DEV Community

Cover image for The Price of High Availability: Resilience in Architecture: Decisions Are Strategic, Not Just Technical
will peixoto for AWS Community Builders

Posted on • Originally published at willpeixoto.hashnode.dev

The Price of High Availability: Resilience in Architecture: Decisions Are Strategic, Not Just Technical

High Availability Has a Price — and Resilience Begins With Decisions, Not Stacks

🇧🇷 Read in Portuguese

After a major cloud outage — like the ones we’ve seen at AWS — the same questions always resurface in developer forums and company meetings:

“Should we move to a multi-region setup immediately?”

Or worse —

“Should we go back to on-premise?”

The correct answer is rarely technical.

It is strategic.

As Werner Vogels (AWS CTO) often says:

“Everything fails, all the time.”

The question is not if you will fail — it’s when you will fail, and how prepared you are when it happens.

Because it will happen, whether you are in the cloud, on-premise, or multi-cloud.

What truly separates resilient teams is not the absence of failure, but their speed, clarity, and effectiveness in response and recovery.

True architectural maturity isn't about choosing "multi-region" or "on-premise" — it’s about understanding the inherent risk, documenting the decision transparently, and reacting with a plan.


1. The Paradox of Visible Failure

Every time a major outage occurs, technical and executive teams tend to divide into two extreme reactions.

Crucial Reflection:

The cloud doesn’t fail more often than a traditional data center — it simply fails in a more visible, shared, and, ironically, democratic way.

In AWS, problems escalate globally and become trending topics in minutes.

Do you honestly believe your company has superior capacity to manage the resilience of infrastructure at a global scale compared to a major cloud provider?

The debate isn’t “Cloud vs.

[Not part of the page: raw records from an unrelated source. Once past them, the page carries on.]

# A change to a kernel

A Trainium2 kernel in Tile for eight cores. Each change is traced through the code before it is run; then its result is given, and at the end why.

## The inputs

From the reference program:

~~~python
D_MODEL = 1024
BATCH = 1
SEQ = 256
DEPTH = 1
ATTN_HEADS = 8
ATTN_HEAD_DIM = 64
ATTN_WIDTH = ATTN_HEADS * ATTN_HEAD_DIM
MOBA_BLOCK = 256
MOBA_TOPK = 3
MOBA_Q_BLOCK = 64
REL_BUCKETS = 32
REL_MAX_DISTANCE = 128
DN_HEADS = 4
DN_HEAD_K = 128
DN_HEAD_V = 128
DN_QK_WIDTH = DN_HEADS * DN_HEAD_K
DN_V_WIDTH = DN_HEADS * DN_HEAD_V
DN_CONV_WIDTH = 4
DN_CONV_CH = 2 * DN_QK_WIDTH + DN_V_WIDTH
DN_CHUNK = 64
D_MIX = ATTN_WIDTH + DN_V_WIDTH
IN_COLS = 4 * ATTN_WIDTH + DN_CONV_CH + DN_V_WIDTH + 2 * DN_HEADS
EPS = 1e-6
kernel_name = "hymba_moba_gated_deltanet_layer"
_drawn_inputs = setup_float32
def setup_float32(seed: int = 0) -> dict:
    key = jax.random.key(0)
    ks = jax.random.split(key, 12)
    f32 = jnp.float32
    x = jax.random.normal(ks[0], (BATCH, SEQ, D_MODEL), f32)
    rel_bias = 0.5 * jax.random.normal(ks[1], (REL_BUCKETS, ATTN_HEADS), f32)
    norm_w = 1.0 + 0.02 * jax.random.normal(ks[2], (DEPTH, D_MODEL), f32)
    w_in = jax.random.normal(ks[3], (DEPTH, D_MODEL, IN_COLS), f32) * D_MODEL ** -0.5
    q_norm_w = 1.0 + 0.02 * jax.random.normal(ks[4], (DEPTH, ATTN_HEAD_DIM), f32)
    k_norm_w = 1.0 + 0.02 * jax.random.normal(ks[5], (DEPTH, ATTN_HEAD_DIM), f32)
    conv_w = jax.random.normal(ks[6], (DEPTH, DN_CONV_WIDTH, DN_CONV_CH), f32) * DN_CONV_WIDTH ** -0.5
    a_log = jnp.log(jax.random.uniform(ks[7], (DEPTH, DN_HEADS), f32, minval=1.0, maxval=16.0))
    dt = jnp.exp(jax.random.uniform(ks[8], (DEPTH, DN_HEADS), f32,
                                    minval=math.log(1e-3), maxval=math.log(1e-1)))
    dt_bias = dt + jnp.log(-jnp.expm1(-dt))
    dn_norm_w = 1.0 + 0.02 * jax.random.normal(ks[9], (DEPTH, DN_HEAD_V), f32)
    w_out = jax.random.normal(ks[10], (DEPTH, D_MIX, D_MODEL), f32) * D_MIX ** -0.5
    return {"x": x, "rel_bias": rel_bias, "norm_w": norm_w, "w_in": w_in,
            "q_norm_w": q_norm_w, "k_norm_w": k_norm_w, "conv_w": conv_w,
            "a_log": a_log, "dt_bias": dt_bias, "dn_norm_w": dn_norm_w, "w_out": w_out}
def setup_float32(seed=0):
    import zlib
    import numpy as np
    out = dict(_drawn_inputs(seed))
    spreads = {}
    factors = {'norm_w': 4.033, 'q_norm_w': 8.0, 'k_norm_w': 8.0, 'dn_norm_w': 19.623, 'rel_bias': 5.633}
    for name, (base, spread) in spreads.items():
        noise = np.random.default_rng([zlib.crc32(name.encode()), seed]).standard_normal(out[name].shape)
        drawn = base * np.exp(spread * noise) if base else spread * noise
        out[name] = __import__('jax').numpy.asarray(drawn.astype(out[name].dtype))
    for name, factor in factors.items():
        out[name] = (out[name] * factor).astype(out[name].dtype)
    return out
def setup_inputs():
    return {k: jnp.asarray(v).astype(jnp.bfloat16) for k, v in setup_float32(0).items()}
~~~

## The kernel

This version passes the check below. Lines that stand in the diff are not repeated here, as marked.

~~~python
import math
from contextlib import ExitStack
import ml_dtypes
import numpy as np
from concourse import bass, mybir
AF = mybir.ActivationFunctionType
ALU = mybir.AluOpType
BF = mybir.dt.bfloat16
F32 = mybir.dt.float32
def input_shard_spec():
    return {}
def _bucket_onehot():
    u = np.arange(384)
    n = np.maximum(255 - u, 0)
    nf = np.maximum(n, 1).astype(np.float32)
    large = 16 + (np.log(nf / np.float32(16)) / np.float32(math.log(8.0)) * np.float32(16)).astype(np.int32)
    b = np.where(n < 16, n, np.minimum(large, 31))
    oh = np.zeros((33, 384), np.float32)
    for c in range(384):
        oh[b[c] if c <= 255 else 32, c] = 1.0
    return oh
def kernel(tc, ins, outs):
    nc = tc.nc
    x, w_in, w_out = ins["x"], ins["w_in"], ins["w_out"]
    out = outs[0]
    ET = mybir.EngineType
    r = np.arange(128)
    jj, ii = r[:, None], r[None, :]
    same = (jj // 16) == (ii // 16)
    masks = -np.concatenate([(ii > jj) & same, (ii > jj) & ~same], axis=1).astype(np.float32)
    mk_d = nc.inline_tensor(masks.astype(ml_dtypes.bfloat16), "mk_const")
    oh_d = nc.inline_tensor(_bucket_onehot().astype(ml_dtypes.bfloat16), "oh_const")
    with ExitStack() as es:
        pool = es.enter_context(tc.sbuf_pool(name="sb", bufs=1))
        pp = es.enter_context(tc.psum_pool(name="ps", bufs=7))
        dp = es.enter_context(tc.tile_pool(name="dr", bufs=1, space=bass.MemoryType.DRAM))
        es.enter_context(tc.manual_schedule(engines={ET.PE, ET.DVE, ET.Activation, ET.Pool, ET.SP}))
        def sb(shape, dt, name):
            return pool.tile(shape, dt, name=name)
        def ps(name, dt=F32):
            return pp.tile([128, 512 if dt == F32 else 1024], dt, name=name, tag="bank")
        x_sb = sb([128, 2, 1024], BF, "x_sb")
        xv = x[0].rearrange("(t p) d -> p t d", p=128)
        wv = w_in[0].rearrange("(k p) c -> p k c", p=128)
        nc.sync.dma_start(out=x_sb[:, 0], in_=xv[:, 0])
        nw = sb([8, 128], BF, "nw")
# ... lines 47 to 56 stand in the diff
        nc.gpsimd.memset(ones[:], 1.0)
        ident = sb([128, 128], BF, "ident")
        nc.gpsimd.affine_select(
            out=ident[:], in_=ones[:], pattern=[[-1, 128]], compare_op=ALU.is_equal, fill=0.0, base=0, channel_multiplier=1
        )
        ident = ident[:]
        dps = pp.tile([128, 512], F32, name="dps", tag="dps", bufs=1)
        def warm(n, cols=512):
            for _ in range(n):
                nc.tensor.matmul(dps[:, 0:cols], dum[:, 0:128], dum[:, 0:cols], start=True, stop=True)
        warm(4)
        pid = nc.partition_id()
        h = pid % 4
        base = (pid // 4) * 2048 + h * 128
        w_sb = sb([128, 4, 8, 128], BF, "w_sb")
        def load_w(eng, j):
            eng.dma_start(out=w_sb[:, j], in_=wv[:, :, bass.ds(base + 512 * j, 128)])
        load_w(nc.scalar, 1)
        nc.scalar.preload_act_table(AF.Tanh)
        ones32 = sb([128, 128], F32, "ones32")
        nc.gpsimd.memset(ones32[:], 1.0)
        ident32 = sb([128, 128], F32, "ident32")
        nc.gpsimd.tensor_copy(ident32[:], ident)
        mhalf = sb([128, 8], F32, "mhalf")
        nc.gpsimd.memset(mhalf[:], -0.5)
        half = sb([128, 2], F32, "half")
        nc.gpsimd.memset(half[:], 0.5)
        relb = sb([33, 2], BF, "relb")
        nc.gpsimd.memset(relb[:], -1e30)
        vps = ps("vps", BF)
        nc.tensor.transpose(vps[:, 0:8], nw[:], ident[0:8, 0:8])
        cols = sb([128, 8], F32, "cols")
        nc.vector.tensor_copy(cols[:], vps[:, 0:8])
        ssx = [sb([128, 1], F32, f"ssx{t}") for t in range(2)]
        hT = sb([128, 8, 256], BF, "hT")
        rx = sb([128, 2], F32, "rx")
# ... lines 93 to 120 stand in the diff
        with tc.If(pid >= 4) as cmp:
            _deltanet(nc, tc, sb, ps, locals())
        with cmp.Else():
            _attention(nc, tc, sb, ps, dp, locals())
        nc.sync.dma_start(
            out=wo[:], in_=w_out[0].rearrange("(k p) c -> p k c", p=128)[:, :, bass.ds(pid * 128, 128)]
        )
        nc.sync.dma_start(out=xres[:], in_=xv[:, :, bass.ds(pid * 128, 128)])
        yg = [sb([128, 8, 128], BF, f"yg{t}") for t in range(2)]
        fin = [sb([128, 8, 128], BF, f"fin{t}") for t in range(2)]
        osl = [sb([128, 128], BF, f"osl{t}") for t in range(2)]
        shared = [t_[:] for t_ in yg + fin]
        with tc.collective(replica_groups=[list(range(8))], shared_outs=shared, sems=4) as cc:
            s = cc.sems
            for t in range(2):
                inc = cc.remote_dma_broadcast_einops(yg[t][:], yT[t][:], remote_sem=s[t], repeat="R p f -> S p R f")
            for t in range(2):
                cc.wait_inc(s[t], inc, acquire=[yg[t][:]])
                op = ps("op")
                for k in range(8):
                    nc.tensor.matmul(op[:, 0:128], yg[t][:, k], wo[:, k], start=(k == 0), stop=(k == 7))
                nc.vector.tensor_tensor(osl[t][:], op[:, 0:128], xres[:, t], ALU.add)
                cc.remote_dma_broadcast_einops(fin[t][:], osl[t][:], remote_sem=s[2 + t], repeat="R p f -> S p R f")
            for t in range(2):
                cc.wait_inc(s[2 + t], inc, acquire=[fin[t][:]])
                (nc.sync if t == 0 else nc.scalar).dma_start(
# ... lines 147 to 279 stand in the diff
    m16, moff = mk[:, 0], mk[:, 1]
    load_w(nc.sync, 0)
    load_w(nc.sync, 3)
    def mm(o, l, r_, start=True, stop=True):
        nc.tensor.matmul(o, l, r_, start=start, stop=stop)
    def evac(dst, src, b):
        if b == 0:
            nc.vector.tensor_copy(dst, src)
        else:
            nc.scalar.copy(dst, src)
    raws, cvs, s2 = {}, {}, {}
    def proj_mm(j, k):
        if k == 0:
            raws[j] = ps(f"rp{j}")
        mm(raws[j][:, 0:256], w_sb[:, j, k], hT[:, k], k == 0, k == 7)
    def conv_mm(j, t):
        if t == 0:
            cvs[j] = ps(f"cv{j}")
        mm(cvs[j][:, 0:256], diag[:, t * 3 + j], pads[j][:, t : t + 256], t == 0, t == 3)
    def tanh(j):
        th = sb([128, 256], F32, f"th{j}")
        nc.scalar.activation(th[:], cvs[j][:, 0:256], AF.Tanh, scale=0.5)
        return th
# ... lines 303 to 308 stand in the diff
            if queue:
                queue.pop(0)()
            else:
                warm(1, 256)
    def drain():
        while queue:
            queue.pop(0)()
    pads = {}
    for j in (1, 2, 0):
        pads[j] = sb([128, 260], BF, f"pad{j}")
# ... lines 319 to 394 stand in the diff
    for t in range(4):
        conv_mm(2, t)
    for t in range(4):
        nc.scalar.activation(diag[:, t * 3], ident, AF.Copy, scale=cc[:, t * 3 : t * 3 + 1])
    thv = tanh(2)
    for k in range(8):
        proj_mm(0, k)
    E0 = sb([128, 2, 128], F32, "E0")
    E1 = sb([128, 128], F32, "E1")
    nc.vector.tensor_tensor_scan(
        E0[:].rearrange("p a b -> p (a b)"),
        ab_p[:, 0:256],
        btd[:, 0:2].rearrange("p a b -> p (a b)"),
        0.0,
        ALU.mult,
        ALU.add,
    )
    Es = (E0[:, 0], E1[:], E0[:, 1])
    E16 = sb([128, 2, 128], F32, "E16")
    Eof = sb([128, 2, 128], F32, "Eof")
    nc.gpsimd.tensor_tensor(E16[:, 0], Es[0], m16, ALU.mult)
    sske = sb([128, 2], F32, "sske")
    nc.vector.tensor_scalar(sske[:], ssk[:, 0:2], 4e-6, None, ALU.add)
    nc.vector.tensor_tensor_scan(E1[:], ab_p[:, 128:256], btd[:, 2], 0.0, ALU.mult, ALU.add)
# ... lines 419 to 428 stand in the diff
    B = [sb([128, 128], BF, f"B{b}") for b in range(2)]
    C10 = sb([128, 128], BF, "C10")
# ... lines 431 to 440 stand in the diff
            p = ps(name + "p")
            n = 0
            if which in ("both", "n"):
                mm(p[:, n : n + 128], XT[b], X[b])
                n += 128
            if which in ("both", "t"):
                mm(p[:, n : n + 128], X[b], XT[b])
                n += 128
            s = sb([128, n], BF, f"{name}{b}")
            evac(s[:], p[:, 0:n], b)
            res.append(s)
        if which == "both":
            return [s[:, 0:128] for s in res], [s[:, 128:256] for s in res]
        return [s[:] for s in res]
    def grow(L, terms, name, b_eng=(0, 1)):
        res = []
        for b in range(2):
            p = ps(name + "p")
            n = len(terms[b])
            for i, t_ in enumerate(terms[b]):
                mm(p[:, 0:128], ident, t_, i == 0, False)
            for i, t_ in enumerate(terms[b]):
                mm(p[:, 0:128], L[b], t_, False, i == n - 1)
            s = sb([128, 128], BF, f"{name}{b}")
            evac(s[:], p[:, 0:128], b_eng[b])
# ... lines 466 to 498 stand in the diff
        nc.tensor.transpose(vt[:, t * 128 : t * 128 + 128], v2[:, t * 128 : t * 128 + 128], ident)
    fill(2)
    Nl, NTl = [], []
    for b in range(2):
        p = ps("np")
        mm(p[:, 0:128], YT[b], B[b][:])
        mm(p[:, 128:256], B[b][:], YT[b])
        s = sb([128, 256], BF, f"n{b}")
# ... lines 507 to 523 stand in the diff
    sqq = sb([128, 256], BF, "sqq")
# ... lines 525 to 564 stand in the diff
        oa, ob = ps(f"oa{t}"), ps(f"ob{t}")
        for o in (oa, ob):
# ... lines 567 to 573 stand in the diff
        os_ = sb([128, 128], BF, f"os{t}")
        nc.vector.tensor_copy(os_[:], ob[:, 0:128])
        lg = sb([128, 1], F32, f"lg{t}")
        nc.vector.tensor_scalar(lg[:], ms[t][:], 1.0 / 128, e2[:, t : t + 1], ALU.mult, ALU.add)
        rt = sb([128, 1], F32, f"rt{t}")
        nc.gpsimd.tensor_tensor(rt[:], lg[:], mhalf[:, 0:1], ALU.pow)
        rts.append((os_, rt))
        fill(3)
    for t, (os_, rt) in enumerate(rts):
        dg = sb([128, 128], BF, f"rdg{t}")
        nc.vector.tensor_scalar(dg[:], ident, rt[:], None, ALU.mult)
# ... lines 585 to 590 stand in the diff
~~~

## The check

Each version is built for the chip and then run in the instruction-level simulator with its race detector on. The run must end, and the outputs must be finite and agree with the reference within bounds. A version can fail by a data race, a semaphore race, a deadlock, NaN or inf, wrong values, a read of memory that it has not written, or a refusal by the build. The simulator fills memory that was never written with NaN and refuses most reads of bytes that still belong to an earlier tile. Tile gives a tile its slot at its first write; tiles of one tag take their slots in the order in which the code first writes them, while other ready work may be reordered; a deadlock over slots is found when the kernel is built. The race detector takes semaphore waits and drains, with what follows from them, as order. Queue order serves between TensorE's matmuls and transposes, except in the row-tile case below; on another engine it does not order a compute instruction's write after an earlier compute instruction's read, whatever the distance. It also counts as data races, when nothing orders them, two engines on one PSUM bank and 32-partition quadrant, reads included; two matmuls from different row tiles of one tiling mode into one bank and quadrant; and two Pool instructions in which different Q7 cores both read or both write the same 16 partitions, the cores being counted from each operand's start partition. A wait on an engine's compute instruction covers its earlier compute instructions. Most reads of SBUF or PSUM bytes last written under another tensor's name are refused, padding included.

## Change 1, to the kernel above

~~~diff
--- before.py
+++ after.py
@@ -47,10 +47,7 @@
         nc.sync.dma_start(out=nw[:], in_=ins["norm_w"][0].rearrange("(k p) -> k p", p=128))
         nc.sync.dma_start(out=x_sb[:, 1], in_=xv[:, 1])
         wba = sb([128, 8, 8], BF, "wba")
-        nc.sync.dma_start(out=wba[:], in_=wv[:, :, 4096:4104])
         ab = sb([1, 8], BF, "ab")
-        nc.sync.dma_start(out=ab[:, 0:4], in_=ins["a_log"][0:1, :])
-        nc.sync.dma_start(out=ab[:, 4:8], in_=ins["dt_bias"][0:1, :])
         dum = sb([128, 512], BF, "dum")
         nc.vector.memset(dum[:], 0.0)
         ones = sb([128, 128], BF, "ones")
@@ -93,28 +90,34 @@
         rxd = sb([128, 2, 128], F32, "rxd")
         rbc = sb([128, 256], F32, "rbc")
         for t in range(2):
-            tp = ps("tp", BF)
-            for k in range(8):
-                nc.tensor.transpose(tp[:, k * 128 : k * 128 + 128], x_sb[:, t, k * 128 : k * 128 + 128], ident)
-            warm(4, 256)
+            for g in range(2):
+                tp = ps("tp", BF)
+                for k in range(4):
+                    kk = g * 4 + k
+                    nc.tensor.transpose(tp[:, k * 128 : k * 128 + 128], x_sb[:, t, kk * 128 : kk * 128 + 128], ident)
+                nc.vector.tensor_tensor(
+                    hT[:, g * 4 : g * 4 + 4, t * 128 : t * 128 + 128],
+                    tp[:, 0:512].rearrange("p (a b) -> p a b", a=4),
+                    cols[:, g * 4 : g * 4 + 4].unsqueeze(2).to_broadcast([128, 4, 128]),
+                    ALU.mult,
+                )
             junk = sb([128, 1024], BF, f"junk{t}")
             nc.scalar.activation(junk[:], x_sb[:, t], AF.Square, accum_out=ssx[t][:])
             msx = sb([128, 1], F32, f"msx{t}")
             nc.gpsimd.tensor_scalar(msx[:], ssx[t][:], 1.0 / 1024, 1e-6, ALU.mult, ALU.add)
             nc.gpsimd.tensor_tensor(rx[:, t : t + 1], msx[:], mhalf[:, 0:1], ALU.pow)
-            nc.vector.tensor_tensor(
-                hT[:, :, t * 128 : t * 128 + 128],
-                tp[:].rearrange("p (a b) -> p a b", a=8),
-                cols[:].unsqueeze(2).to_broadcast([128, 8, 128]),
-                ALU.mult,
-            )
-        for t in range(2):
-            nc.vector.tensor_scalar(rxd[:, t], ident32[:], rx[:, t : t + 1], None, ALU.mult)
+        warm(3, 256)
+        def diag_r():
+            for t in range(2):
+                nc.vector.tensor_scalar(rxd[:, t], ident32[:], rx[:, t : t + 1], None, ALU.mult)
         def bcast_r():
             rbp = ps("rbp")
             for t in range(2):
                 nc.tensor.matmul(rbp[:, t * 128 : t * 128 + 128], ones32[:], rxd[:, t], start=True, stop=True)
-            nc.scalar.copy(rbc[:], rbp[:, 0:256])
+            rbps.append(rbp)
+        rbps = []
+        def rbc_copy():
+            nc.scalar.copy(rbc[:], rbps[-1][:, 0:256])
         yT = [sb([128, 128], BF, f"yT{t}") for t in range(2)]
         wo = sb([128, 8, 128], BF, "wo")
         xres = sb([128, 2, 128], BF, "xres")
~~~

Data Center.”

It’s a strategic game of Conscious Resilience vs. The Comfort Zone.


2. Cost vs. Continuity: The 9s Game

In the world of infrastructure, every additional "9" in your SLA (Service Level Agreement) costs exponentially more.

To illustrate the real impact of each availability level, see the maximum allowed downtime per year:

SLA Level Downtime per Year
99% (Two 9s) ~3.6 days
99.9% (Three 9s) ~8 hours 43 minutes
99.99% (Four 9s) ~52 minutes
99.999% (Five 9s) ~5 minutes

Every jump in level requires not only doubling or tripling infrastructure but also operational sophistication.

The added cost must be justified by ROI (Return on Investment) — never by technical pride.

📢 The Non-Negotiable Factor: Regulation

For regulated sectors, the SLA choice is often mandated by law or industry standards.

The debate is how to achieve the legally binding SLA, as the cost of the regulatory fine far exceeds any technical savings.


3. Architectural Patterns: Naming Resilience

Resilience is codified through established patterns.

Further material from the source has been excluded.